Lastly, no magic can be worked except for the purposes of completing or abiding by a Nobleman’s command. The strongest magic comes from a command requesting a specific action and a Magician willing to complete that command according to the Nobleman’s words. Alternatively, a Magician not willing to complete an open-ended or vague command would be relatively ineffective at casting magic (although they would still need to follow the command). Basically, if a Nobleman and Magician have the same goal and actually work together, their magic can be awesome.
The Gale is the carrier of this system. Noblemen, by verbally speaking a command, engrave their words onto the Gale which binds Magicians by those words. Magicians, through their aura, encode their intent upon the Gale, which binds Daemons.
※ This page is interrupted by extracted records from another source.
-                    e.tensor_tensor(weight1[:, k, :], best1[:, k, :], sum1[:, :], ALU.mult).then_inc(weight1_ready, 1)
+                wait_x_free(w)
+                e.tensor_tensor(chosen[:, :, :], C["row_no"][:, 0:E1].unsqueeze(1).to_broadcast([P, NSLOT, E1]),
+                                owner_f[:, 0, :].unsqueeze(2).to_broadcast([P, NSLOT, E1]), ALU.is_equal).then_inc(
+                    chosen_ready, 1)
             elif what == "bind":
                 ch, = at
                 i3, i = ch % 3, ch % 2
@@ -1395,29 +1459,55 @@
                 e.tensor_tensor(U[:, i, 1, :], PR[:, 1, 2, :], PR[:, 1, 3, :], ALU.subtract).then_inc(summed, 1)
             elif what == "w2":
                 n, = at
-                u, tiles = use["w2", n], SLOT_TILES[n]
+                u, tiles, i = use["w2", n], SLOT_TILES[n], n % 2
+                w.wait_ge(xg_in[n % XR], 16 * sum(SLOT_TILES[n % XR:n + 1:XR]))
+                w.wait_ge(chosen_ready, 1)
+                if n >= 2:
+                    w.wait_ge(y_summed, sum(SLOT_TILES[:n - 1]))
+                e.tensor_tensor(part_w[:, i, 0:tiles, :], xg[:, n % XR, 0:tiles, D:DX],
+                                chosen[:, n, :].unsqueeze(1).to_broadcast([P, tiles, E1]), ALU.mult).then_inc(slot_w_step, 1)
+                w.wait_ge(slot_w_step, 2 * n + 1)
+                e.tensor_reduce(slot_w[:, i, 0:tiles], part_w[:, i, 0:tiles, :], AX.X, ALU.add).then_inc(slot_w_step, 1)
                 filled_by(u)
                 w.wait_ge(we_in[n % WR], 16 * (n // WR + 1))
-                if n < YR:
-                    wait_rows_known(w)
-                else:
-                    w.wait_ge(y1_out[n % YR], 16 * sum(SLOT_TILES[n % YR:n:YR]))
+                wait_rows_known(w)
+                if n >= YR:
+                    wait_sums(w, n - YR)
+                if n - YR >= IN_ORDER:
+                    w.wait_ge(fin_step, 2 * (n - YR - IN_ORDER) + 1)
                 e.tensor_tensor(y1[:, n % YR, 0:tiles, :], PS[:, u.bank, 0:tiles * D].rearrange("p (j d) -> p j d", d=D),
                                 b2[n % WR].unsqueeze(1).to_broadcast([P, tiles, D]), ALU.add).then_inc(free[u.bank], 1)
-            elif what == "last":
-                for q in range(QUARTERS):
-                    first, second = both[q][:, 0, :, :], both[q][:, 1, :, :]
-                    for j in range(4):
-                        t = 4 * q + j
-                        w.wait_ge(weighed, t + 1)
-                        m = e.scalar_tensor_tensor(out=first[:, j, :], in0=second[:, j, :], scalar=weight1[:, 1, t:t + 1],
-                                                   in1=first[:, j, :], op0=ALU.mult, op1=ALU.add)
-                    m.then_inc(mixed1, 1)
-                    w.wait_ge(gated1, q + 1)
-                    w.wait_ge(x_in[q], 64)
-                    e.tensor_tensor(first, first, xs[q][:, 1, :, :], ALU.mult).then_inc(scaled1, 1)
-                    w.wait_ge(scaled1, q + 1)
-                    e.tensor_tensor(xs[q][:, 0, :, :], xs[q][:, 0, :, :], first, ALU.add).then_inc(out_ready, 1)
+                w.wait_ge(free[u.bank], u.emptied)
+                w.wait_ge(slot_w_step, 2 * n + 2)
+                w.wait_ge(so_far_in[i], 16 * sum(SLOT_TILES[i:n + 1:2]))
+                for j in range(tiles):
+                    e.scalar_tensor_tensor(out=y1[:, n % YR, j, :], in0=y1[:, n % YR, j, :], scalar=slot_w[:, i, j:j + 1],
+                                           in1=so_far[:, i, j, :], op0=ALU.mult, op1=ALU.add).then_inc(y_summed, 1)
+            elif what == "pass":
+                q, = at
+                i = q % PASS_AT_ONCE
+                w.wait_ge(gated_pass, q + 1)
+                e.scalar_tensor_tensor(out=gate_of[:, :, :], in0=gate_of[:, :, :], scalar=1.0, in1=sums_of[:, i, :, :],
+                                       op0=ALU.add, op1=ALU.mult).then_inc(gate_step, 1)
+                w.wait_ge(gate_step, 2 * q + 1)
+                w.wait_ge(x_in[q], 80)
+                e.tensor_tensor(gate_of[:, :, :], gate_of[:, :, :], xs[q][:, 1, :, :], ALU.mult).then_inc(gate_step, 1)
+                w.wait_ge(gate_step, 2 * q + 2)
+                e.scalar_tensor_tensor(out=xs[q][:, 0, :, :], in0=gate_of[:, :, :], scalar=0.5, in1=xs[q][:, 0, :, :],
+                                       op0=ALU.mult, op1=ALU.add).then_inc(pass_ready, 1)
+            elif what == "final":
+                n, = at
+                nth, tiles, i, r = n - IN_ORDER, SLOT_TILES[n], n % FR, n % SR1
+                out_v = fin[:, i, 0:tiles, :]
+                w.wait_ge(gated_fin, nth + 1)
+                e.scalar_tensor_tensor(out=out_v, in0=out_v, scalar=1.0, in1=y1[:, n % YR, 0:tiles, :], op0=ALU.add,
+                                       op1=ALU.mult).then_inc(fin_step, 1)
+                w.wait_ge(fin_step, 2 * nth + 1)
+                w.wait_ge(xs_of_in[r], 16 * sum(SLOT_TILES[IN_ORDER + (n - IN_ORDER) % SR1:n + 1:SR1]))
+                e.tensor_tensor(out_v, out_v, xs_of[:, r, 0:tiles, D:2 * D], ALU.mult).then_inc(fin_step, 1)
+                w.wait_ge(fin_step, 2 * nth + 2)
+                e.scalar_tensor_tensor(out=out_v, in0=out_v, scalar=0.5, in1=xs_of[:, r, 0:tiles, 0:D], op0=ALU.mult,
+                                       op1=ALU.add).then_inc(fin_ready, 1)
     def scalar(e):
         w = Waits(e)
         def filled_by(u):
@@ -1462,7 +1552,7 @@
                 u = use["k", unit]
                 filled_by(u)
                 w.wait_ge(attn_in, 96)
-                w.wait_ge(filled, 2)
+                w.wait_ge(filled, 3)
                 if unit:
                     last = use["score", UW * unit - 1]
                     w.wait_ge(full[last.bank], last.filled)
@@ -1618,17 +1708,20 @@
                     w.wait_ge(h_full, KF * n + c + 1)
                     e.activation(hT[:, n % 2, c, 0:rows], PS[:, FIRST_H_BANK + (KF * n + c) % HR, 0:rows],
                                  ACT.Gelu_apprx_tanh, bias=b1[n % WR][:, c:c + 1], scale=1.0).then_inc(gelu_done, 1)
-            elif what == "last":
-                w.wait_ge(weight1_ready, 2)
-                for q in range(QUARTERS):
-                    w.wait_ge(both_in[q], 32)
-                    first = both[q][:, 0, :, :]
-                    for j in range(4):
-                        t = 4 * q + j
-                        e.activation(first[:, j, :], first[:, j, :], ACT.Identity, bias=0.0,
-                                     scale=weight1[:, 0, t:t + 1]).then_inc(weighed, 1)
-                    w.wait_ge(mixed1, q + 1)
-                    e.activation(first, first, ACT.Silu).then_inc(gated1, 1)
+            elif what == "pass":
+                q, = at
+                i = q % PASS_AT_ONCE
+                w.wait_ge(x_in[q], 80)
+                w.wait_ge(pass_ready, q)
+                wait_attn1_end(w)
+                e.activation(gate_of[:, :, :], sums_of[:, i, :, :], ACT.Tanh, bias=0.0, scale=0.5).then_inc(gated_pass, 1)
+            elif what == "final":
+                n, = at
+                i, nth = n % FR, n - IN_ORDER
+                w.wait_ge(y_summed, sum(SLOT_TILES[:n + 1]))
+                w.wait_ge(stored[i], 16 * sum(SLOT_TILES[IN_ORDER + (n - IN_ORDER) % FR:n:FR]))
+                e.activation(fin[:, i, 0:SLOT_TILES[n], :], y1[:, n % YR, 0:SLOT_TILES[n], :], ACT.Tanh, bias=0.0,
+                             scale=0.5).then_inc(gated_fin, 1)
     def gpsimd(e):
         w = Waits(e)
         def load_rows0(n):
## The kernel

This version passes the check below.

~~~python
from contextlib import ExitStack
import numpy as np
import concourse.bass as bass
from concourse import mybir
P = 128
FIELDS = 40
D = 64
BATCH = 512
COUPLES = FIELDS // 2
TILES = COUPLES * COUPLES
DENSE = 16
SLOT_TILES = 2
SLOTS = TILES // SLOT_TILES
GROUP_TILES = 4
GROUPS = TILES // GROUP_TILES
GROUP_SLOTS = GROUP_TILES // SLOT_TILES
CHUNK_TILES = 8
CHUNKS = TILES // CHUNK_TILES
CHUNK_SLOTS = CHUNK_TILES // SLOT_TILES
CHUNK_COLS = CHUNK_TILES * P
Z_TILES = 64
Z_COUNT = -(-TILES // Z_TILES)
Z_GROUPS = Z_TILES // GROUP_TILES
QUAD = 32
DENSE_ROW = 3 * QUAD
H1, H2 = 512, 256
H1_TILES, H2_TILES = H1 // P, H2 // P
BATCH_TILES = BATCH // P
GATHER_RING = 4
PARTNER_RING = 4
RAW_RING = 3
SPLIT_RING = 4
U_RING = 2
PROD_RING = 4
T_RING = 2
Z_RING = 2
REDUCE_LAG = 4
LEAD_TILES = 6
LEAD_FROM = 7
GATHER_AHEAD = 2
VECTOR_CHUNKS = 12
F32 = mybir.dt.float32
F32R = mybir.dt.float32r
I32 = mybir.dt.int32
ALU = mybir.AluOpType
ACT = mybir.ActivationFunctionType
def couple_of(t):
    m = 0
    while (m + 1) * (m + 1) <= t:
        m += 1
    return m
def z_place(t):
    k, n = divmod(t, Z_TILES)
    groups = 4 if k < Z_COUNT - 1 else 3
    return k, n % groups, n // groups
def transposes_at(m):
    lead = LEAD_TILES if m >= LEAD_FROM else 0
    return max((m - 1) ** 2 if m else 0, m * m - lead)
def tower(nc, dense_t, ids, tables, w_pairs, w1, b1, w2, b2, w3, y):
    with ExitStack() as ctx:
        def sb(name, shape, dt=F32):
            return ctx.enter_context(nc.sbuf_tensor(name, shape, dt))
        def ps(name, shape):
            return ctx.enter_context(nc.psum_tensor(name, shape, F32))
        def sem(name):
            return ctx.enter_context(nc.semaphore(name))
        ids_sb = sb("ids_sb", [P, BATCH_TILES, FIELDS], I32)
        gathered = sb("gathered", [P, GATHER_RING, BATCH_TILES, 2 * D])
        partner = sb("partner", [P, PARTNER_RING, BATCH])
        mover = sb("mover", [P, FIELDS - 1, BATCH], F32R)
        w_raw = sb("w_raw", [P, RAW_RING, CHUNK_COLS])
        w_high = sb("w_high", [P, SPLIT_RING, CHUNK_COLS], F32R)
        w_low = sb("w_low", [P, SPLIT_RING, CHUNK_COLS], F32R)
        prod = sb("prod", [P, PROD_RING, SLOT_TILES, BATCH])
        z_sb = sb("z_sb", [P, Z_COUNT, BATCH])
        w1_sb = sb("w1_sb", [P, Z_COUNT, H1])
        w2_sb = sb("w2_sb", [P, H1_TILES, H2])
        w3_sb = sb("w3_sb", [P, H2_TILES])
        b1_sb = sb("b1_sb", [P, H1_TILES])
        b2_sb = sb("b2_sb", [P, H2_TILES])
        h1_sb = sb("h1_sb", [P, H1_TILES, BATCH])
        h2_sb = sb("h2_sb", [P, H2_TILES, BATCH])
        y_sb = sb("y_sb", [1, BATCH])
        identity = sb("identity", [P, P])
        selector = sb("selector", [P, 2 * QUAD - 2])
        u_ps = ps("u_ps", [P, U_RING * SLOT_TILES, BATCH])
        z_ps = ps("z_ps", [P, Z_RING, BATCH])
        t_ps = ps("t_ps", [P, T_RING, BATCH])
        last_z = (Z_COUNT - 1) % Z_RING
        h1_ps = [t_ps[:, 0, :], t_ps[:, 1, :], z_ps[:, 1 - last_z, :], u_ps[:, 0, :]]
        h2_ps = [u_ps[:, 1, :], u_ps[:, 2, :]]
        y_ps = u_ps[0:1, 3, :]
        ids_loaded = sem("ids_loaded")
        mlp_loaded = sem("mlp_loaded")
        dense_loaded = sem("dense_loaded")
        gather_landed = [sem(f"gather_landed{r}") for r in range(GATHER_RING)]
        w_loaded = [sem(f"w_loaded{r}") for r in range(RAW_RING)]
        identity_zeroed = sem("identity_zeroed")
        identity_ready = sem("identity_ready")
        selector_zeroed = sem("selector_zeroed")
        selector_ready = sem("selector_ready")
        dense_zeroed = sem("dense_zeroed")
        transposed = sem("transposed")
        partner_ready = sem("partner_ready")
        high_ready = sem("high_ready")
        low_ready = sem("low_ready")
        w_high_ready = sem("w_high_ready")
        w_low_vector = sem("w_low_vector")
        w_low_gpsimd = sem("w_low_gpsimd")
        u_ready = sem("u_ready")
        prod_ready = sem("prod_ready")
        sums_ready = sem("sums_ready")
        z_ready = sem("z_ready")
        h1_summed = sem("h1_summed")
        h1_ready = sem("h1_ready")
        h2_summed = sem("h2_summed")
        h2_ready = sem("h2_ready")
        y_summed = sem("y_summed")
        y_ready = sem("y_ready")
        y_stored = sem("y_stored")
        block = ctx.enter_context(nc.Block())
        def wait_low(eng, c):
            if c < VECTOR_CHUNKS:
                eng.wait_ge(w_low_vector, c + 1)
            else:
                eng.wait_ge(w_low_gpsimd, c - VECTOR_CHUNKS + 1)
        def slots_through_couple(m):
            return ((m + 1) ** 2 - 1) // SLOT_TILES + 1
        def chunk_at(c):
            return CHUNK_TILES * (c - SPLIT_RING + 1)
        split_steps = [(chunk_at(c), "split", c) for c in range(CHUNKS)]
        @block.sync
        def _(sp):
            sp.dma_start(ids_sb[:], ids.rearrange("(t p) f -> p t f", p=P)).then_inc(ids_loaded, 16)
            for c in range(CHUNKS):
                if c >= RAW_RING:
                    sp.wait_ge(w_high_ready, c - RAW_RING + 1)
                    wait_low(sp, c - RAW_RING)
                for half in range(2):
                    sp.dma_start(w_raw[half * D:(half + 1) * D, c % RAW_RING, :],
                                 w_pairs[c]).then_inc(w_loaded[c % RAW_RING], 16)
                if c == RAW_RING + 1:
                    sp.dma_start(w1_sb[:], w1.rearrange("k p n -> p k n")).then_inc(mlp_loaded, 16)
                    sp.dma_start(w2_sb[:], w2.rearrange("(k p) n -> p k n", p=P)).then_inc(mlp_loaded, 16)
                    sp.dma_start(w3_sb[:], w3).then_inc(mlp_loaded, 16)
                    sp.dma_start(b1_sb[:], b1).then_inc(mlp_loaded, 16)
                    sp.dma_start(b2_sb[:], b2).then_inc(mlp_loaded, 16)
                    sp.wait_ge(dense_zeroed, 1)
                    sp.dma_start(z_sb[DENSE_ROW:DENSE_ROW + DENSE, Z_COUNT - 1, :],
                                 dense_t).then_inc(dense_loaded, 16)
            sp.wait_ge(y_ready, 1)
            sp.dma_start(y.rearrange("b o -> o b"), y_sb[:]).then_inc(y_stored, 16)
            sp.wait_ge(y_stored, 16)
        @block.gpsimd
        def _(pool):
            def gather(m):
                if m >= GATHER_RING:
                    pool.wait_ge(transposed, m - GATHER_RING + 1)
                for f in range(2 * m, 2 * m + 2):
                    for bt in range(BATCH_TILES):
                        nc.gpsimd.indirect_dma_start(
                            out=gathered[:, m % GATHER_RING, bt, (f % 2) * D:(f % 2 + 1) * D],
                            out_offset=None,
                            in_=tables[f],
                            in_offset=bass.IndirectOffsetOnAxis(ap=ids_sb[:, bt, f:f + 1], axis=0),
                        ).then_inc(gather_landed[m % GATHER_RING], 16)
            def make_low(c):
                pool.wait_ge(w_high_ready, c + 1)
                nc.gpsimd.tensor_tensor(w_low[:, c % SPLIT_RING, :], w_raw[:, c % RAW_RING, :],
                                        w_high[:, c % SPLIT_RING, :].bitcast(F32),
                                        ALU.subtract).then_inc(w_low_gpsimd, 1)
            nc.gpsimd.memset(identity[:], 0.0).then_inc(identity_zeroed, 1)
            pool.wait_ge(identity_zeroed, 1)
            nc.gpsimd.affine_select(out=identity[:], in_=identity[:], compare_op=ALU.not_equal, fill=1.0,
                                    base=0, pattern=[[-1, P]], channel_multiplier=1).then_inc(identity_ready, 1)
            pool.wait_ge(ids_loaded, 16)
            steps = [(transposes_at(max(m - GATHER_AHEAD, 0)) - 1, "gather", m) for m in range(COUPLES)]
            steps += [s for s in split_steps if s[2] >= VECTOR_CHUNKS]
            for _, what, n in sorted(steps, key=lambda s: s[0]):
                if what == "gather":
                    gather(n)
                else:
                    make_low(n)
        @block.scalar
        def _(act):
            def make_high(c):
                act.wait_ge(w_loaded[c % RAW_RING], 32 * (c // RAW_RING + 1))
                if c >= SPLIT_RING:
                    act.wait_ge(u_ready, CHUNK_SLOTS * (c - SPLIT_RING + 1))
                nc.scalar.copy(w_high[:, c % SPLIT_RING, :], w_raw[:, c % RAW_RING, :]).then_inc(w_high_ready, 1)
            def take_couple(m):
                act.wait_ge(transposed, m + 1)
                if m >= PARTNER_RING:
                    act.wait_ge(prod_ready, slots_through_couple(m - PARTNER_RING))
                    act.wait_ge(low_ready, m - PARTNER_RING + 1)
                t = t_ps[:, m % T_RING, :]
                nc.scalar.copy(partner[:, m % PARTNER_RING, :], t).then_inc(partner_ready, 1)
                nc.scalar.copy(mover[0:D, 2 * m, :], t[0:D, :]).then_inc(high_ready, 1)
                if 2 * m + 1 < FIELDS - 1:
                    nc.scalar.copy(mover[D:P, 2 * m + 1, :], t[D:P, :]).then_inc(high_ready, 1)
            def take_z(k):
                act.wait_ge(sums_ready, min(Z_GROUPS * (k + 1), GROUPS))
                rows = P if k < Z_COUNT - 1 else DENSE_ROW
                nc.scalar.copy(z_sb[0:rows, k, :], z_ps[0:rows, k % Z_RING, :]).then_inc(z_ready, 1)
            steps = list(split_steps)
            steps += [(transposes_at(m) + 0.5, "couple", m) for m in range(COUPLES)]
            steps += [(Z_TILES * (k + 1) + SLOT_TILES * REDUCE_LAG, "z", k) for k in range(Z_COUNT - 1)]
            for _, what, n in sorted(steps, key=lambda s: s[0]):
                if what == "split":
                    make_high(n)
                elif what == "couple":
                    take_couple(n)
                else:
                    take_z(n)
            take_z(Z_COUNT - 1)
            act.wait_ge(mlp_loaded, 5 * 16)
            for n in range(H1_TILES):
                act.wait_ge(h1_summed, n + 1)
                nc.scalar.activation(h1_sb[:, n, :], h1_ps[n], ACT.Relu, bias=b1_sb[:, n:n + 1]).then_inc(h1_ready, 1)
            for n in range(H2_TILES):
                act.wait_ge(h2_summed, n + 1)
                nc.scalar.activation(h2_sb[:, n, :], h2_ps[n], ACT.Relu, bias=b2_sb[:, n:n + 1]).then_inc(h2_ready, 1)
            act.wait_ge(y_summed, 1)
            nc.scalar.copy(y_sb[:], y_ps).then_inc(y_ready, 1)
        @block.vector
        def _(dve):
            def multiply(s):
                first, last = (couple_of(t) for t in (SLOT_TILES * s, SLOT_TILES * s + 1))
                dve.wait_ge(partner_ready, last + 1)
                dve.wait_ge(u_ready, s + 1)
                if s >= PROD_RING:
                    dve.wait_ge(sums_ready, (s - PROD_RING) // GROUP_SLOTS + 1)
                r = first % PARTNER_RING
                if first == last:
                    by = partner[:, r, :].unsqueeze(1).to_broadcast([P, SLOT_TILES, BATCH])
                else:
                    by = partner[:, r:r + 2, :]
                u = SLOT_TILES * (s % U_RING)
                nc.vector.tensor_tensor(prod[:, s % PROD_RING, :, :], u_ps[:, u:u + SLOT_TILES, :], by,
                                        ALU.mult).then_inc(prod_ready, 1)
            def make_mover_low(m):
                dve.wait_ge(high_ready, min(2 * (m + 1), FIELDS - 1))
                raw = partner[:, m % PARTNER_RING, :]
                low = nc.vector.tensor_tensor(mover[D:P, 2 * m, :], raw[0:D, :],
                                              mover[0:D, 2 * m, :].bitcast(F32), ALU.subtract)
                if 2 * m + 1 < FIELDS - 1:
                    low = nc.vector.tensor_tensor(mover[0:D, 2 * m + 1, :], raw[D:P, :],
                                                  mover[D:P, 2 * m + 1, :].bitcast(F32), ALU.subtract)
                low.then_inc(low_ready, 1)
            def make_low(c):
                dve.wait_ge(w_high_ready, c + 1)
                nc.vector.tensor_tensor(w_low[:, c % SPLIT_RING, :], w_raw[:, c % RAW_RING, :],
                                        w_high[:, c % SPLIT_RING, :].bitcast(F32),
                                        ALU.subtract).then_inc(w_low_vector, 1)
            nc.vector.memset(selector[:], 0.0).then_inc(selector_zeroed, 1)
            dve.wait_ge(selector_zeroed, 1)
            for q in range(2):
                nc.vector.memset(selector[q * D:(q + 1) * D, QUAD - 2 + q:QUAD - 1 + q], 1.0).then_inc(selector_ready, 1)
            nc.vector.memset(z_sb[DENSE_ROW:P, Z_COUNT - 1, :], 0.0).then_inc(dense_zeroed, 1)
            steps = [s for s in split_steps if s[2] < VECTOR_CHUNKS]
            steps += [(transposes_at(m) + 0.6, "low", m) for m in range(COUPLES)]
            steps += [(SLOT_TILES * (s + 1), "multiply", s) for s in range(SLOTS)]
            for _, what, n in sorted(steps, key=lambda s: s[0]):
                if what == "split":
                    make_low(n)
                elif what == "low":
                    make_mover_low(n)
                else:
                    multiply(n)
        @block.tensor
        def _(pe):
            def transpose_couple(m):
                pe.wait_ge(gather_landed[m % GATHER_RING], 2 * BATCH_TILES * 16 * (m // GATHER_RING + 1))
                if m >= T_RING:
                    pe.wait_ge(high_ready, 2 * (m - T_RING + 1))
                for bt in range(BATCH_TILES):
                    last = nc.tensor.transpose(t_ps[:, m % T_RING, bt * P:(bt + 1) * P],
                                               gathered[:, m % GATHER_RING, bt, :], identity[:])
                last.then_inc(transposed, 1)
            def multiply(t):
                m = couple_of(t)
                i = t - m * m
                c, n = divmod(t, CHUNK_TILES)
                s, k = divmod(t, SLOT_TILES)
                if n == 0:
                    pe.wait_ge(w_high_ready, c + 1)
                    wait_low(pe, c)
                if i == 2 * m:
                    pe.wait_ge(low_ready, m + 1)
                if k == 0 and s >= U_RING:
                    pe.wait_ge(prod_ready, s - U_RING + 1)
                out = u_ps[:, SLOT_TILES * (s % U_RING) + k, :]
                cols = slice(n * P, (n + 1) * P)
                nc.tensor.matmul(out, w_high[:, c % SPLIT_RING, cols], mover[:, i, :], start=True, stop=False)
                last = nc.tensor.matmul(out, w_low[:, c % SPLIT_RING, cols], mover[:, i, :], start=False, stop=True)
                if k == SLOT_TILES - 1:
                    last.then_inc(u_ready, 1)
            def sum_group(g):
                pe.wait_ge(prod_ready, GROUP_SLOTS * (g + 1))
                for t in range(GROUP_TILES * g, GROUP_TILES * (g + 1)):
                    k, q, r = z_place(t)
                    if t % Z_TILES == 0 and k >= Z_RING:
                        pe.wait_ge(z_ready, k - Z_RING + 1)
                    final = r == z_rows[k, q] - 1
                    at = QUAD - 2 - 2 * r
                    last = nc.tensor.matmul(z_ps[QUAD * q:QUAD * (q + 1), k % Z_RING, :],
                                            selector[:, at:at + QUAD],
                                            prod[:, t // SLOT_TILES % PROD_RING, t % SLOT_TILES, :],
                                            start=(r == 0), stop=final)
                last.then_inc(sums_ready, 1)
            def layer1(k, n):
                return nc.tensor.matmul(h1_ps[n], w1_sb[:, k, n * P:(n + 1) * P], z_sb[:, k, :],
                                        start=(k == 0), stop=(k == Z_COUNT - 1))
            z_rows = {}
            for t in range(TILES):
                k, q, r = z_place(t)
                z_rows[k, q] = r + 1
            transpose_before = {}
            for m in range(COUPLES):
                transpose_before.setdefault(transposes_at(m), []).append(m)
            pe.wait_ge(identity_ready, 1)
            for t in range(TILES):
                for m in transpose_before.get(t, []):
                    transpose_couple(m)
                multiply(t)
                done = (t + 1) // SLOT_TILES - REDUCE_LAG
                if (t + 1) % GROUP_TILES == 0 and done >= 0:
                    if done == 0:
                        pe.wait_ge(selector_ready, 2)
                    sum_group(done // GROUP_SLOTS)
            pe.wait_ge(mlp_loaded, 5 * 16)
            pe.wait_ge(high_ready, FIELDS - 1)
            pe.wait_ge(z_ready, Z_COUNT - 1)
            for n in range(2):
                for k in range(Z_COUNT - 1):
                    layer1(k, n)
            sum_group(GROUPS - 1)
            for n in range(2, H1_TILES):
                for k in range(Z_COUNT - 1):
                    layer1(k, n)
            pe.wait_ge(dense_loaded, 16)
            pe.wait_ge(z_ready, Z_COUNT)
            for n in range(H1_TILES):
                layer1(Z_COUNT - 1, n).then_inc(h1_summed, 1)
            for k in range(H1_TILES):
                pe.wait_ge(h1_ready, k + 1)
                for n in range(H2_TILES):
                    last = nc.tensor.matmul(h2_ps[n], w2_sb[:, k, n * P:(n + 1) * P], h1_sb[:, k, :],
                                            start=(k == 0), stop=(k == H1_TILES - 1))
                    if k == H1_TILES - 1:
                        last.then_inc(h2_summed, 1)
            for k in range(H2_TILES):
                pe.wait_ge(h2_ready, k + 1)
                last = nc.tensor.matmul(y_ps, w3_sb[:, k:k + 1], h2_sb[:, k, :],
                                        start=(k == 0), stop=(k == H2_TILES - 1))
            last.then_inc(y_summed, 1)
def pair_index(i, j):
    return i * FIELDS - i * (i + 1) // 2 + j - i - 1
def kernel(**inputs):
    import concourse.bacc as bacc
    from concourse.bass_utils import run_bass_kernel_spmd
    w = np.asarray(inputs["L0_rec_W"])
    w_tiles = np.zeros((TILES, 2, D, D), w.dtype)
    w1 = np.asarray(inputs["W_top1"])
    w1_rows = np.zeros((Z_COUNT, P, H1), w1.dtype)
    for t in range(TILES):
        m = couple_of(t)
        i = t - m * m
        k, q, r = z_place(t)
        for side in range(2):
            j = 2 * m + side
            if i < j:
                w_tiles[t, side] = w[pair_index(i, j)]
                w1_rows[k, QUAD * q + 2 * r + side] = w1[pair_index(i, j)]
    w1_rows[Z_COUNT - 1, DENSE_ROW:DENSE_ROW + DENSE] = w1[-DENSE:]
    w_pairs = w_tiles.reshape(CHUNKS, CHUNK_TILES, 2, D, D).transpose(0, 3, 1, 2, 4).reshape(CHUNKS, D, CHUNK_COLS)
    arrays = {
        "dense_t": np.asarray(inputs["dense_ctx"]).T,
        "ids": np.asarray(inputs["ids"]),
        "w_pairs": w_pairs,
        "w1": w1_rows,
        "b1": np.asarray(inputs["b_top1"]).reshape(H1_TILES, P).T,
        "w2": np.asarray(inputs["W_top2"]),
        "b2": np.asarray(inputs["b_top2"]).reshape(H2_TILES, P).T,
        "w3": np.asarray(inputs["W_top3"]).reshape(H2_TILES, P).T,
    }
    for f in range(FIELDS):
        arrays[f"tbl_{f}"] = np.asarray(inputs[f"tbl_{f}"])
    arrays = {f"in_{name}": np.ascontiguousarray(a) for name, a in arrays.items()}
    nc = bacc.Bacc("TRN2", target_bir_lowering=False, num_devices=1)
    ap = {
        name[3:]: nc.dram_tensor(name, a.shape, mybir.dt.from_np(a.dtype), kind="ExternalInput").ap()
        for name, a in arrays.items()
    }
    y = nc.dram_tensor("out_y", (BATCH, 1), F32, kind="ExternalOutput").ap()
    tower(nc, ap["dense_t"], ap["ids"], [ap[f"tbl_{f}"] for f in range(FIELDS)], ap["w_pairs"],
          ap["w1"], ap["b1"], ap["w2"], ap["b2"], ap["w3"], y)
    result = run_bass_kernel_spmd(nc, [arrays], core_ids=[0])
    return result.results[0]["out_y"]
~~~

Through this cycle, magic keeps some semblance of balance within this world, although at the expense of Magicians’ free will. This is a cruel and broken cycle, one that our heroes will need to figure out how to resolve without making everything even worse...or they might opt to make everything worse. Who knows. Hard to tell with those two sometimes.
But as a Nobleman and a Magician within the cycle of Obligation, the magical system enforced by the storm known as the Gale, Conan and Din are Galebound.
One last point of trivia: It’s a damn good thing radios haven’t been invented yet, because yes: commands work over radio waves. In short, they better get this nonsense figured out before things get really bad.